Let the glorious moon
Pour its mild heavenly light on you.
Sleep together lovingly in the arms of God.
Any Soul That Drank The Nectar Poem by Mewlana Jalaluddin Rumi
Any soul that drank the nectar of your passion was lifted.
From that water of life he is in a state of elation.
Death came, smelled me, and sensed your fragrance instead.
From then on, death lost all hope of me.
Along The Sun-Drenched Roadside Poem by Rainer Maria Rilke
Along the sun-drenched roadside, from the great
hollow half-treetrunk, which for generations
has been a trough, renewing in itself
an inch or two of rain, I satisfy
my thirst: taking the water’s pristine coolness
into my whole body through my wrists.
Drinking would be too powerful, too clear;
but this unhurried gesture of restraint
fills my whole consciousness with shining water.

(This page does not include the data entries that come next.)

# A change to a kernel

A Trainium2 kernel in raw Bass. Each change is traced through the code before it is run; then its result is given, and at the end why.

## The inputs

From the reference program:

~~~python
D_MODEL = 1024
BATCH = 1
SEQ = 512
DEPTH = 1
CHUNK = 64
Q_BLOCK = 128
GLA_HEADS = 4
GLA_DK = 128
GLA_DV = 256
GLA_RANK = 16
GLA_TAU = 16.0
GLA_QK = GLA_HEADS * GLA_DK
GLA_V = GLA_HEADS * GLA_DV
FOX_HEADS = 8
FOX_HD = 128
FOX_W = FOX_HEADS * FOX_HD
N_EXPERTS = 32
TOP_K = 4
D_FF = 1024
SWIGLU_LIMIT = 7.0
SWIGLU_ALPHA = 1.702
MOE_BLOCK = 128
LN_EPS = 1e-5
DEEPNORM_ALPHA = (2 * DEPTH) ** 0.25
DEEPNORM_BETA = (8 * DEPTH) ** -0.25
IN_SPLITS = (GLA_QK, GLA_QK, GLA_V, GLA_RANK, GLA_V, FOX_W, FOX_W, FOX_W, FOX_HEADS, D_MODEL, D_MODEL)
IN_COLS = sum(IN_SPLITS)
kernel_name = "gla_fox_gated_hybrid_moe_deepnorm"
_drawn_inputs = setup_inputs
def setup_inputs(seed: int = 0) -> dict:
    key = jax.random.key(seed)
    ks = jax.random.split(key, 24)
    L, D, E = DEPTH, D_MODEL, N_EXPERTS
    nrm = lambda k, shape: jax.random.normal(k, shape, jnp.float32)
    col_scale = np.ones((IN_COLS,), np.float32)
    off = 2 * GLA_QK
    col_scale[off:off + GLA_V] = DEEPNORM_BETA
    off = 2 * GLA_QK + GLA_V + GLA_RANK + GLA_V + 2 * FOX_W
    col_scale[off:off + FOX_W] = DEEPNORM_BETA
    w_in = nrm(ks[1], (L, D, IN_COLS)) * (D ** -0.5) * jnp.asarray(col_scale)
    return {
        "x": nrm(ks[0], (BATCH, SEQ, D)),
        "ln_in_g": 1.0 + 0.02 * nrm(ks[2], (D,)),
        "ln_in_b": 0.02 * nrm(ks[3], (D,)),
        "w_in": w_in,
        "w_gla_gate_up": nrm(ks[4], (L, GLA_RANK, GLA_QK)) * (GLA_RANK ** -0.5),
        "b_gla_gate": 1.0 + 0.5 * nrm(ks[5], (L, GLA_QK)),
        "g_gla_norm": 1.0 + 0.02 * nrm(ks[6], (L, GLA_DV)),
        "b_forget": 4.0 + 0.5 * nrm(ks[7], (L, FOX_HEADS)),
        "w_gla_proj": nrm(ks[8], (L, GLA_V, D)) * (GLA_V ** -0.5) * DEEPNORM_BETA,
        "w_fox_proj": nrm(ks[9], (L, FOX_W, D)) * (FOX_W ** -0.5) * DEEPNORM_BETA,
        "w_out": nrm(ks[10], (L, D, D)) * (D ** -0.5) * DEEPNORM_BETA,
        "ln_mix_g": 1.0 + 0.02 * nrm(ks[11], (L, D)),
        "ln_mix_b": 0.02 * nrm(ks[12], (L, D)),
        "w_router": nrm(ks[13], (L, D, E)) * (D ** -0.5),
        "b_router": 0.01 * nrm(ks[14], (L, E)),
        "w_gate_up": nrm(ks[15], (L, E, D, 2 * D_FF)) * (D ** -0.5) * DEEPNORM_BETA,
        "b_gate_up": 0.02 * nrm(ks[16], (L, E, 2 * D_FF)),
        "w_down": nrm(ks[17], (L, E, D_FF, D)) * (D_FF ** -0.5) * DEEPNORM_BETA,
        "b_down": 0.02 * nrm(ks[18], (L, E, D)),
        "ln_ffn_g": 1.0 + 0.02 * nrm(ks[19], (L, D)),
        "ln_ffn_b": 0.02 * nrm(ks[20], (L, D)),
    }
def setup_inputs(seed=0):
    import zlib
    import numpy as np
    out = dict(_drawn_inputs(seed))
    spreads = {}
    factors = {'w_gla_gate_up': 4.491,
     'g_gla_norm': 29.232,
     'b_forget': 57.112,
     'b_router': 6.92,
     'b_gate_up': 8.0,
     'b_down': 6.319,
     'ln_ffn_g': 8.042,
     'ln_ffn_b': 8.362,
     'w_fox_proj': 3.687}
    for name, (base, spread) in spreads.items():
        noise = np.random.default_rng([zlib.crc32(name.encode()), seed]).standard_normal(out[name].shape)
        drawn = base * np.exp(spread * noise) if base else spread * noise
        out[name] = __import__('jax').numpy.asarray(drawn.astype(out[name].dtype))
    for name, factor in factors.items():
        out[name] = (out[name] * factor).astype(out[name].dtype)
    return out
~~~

Thus, if you came, I could be satisfied
to let my hand rest lightly, for a moment,
lightly, upon your shoulder or your breast.
Once By The Pacific Poem by Robert Frost
The shattered water made a misty din.
Great waves looked over others coming in,
And thought of doing something to the shore
That water never did to land before.
The clouds were low and hairy in the skies,
Like locks blown forward in the gleam of eyes.
You could not tell, and yet it looked as if
The shore was lucky in being backed by cliff,
The cliff in being backed by continent;
It looked as if a night of dark intent
Was coming, and not only a night, an age.
Someone had better be prepared for rage.
There would be more than ocean-water broken
Before God’s last Put out the light was spoken.